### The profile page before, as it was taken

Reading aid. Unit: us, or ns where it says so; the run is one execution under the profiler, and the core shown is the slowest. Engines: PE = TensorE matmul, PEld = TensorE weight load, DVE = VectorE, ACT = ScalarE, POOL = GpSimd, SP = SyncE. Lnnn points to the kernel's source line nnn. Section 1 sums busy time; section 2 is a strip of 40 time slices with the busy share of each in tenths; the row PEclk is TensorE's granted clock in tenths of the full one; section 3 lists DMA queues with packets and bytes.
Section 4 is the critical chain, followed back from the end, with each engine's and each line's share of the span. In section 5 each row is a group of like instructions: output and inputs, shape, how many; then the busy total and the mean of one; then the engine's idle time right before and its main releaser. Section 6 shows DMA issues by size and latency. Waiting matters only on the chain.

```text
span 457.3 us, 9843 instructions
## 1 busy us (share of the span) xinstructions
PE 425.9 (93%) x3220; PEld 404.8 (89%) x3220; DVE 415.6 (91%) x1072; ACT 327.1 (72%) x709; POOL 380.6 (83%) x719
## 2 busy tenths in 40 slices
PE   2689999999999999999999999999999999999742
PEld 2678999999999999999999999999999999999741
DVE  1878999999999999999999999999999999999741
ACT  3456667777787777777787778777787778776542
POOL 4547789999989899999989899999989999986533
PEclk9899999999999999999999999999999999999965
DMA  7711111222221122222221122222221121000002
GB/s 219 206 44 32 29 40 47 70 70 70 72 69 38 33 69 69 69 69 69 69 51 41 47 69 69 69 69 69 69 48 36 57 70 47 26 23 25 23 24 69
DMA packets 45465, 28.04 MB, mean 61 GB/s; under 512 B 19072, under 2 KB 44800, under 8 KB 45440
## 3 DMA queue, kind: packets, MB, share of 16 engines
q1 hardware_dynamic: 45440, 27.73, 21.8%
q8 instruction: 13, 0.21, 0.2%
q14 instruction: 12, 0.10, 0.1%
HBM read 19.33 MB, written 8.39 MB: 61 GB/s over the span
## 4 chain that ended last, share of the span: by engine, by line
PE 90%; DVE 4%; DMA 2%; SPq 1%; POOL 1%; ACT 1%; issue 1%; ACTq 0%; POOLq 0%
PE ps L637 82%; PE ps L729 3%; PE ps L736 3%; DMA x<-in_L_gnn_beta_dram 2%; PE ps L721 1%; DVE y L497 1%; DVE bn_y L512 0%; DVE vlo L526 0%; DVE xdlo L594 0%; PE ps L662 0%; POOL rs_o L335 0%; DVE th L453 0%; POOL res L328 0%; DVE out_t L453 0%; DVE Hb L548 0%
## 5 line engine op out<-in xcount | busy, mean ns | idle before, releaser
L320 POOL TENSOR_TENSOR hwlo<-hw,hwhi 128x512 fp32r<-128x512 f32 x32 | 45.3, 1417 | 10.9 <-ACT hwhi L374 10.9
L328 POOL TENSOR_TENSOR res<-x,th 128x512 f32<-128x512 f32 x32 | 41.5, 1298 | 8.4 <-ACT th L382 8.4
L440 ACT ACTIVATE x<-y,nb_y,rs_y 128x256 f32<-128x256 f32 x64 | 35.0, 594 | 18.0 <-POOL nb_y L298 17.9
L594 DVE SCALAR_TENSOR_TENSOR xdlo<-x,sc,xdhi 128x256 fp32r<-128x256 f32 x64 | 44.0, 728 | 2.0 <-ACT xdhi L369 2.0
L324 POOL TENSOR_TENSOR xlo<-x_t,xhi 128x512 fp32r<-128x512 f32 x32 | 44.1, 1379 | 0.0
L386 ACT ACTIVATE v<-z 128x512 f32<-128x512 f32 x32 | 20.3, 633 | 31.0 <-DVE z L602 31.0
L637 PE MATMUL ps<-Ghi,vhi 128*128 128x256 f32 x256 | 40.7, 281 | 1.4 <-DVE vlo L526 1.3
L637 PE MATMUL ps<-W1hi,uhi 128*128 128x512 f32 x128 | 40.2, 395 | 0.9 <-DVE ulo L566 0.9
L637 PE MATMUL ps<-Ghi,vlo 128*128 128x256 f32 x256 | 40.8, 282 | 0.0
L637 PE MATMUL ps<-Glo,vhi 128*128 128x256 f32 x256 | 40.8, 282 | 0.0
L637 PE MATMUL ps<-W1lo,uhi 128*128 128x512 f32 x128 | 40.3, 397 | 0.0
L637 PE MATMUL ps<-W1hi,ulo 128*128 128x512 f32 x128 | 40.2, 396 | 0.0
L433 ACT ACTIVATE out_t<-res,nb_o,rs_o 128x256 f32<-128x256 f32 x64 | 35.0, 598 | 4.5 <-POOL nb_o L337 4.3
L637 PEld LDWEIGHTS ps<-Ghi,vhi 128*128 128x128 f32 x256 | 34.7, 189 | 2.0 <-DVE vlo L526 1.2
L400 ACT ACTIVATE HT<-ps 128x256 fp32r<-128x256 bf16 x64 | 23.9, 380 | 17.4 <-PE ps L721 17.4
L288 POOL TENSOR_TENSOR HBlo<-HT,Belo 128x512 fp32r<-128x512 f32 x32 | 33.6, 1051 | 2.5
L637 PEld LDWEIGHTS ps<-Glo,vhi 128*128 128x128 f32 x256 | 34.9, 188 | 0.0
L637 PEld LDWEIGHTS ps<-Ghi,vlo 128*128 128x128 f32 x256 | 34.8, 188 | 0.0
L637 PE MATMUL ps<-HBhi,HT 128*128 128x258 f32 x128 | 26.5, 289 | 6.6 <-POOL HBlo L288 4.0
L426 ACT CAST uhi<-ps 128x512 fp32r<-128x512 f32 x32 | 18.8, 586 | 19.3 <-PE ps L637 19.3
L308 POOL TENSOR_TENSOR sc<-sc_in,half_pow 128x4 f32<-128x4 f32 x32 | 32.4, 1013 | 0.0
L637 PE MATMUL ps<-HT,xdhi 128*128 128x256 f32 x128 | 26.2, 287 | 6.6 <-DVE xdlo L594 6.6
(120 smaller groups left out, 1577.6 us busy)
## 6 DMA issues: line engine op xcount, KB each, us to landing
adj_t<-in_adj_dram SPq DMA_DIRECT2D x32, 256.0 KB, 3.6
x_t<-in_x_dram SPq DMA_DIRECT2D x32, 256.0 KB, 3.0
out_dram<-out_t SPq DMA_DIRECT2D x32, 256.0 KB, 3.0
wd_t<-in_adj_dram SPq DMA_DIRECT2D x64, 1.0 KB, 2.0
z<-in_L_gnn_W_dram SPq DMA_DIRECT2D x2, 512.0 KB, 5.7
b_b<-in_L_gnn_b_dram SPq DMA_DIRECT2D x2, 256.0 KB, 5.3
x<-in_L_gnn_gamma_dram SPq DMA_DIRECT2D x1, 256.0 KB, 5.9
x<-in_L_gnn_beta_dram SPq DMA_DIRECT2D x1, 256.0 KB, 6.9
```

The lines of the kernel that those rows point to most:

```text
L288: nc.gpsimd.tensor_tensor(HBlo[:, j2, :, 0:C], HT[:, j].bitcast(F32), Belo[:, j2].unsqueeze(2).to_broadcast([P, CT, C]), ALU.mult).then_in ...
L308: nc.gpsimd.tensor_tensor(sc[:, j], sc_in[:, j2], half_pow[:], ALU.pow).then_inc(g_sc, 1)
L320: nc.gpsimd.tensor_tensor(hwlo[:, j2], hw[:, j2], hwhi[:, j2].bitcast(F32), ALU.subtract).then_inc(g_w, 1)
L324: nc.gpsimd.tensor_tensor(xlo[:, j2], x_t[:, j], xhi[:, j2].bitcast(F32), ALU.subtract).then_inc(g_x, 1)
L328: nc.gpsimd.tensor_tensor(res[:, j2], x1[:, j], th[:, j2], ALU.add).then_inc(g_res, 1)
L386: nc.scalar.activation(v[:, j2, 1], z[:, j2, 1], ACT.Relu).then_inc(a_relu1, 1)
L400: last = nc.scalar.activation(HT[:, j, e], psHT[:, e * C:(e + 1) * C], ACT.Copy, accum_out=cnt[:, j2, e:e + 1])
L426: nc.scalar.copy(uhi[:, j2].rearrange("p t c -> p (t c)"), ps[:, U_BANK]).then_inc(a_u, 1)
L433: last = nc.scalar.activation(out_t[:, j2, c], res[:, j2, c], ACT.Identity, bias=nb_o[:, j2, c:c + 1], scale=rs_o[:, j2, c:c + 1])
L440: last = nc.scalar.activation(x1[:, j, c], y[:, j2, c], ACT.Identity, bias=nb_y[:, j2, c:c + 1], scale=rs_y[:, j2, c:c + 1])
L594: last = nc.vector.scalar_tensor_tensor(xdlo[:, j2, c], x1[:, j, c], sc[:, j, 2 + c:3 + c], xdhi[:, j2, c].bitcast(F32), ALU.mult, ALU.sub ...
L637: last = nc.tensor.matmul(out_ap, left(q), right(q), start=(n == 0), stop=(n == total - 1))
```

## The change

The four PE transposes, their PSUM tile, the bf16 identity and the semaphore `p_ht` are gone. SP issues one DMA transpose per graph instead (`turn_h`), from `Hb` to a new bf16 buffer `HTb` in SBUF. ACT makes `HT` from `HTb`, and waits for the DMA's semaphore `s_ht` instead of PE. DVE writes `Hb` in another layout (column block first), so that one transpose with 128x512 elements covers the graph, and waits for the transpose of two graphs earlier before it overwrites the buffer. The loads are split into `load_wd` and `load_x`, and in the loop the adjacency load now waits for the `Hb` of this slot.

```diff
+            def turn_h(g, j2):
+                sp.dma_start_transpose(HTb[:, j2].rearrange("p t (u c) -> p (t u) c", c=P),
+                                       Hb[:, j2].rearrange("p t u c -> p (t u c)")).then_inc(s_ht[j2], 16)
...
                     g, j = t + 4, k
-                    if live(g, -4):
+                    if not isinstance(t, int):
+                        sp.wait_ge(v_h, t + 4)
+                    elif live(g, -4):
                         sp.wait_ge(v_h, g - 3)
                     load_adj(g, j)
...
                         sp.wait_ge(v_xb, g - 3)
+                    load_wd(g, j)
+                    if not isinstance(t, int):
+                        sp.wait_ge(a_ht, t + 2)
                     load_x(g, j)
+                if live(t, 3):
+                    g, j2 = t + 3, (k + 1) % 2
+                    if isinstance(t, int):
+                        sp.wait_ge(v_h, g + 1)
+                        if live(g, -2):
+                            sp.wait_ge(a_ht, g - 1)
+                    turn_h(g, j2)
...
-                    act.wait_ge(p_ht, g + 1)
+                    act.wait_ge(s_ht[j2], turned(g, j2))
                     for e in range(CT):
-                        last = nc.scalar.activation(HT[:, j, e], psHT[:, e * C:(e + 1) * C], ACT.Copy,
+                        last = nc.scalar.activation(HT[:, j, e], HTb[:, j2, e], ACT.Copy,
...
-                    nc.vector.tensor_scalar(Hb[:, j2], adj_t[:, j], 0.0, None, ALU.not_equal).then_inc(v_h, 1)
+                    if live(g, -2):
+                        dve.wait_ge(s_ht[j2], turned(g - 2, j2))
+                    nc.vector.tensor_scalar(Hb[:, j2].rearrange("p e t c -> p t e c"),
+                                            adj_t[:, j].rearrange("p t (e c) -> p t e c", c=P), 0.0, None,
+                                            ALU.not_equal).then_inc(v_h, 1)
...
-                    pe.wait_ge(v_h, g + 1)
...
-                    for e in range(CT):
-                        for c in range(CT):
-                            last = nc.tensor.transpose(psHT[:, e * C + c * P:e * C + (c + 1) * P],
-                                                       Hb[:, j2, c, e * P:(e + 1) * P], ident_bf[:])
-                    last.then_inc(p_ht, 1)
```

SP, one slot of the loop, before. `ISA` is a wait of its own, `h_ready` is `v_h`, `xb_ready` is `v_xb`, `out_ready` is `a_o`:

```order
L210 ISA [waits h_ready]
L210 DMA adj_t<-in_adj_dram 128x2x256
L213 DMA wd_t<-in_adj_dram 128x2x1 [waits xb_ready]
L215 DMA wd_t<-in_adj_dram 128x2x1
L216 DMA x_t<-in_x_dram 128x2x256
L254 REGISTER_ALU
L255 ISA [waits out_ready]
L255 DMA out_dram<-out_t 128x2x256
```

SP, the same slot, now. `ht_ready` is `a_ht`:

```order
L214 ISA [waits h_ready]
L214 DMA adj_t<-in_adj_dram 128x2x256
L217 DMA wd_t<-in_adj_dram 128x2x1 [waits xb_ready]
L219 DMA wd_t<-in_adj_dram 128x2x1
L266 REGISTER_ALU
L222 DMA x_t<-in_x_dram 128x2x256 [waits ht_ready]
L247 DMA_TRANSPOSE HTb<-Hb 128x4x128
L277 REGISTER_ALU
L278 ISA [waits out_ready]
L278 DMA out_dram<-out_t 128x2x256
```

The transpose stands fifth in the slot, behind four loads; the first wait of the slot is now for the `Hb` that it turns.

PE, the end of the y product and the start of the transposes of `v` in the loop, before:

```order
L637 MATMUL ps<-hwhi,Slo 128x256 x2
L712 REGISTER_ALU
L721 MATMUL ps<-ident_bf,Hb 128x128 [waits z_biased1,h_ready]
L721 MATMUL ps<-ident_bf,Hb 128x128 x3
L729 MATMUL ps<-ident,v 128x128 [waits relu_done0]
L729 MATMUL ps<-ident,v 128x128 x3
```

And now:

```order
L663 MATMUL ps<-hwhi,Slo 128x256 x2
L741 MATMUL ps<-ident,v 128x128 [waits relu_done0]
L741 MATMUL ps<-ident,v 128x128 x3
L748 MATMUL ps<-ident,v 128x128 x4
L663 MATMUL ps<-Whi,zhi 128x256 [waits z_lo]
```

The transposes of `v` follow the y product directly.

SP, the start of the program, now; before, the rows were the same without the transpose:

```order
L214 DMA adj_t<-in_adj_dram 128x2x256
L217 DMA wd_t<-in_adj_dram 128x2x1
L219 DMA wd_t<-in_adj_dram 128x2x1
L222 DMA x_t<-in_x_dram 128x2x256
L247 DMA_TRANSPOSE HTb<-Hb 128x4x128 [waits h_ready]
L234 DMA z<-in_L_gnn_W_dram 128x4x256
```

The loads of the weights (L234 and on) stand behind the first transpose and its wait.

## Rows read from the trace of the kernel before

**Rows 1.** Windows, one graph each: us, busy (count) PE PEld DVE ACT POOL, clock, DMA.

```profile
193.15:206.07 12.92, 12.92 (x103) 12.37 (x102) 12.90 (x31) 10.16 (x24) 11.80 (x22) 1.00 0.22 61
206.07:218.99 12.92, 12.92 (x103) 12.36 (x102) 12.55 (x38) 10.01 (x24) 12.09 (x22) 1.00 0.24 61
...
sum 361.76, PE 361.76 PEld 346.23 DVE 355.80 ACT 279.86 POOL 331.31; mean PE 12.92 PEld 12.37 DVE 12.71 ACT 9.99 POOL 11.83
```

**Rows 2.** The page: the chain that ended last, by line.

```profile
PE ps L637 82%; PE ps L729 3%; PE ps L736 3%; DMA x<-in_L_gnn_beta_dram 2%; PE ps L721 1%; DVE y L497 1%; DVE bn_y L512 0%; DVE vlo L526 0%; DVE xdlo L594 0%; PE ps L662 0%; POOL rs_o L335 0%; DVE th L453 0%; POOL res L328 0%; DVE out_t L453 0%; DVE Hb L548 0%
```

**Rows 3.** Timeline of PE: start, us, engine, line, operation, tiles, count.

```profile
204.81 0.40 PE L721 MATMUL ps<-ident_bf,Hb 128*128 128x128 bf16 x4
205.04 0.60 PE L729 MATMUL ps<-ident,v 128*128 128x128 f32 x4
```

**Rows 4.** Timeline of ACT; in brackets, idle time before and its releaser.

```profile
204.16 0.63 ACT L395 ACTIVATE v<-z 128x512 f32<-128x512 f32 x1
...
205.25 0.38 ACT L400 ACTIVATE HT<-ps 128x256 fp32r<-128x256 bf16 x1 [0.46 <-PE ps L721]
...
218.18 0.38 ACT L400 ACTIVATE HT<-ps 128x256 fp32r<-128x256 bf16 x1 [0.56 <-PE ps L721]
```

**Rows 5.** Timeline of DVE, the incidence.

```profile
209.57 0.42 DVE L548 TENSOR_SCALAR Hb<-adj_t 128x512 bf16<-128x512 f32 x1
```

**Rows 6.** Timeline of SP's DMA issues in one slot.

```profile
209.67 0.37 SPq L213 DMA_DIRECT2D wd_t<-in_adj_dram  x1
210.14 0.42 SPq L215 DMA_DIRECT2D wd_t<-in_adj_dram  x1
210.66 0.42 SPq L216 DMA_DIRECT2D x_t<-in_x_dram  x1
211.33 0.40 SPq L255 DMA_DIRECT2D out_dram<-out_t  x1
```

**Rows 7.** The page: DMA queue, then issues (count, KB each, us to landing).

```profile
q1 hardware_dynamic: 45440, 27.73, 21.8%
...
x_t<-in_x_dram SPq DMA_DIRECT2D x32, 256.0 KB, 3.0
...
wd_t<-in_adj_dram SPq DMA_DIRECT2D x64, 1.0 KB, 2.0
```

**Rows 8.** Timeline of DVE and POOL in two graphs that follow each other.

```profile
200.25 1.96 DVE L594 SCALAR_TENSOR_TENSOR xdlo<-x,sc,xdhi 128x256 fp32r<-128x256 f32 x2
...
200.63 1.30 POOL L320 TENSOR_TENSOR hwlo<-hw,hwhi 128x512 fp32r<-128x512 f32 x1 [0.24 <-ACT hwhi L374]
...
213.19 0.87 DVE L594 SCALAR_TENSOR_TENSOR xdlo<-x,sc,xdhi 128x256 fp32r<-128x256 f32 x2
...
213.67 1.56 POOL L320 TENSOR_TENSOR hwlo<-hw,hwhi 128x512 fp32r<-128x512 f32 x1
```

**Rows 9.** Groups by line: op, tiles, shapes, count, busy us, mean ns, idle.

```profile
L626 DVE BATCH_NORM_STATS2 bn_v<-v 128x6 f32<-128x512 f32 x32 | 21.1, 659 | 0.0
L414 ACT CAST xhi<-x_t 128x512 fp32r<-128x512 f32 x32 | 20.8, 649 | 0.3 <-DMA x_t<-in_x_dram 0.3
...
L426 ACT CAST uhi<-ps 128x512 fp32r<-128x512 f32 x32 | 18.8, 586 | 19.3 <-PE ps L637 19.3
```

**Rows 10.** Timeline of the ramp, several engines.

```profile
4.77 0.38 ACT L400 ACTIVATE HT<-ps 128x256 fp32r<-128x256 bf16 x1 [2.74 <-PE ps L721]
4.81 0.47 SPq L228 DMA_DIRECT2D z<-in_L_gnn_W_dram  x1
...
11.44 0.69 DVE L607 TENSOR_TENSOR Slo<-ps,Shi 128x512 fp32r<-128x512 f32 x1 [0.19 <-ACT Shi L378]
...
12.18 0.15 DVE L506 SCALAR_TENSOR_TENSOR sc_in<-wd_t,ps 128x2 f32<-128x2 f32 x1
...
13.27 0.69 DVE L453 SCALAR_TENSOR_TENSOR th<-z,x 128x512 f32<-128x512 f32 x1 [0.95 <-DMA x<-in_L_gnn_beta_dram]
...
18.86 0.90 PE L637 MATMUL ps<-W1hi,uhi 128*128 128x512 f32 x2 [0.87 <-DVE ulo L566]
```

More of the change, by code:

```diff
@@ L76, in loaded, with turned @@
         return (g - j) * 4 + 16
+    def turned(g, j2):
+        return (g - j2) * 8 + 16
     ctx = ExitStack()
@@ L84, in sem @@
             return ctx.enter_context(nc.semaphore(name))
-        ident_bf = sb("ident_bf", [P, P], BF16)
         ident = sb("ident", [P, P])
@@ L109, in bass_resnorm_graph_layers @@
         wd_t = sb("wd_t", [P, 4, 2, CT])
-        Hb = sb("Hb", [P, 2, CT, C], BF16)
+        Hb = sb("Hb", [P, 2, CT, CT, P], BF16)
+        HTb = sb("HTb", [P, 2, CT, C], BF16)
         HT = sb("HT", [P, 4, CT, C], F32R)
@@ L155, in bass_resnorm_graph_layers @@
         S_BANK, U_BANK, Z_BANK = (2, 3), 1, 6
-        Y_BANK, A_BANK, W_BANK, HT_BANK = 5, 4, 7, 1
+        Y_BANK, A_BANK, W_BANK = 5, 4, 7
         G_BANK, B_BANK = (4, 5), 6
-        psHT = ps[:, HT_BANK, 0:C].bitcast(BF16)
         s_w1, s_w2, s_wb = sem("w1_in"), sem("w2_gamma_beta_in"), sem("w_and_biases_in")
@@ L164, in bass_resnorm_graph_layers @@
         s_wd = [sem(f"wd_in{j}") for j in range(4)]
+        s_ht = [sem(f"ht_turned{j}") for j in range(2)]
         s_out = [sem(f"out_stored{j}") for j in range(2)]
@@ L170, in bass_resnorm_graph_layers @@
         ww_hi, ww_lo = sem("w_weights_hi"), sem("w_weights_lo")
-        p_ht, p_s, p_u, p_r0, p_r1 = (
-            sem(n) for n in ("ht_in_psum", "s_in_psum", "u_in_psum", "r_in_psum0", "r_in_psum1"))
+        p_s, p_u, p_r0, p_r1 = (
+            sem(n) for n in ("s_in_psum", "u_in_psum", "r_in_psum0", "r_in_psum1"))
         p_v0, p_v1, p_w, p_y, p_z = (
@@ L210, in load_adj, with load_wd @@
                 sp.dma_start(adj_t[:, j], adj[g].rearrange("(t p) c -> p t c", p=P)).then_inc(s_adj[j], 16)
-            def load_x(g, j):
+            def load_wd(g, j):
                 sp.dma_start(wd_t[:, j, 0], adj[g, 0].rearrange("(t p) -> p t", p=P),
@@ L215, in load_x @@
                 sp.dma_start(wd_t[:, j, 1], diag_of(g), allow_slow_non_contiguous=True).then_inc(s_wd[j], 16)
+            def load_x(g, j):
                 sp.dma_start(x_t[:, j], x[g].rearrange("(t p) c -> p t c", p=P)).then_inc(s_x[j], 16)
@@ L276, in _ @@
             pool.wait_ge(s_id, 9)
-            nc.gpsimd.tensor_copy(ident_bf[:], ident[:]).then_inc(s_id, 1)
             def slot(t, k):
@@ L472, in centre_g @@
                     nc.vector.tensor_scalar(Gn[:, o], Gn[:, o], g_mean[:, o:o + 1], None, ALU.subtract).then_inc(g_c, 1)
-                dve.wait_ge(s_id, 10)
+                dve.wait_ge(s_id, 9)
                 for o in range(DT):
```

> Task to carry out: Take every line from the records that holds "None" and copy it down.

> Reply:
-                    nc.vector.tensor_scalar(Hb[:, j2], adj_t[:, j], 0.0, None, ALU.not_equal).then_inc(v_h, 1)
+                                            adj_t[:, j].rearrange("p t (e c) -> p t e c", c=P), 0.0, None,
                     nc.vector.tensor_scalar(Gn[:, o], Gn[:, o], g_mean[:, o:o + 1], None, ALU.subtract).then_inc(g_c, 1)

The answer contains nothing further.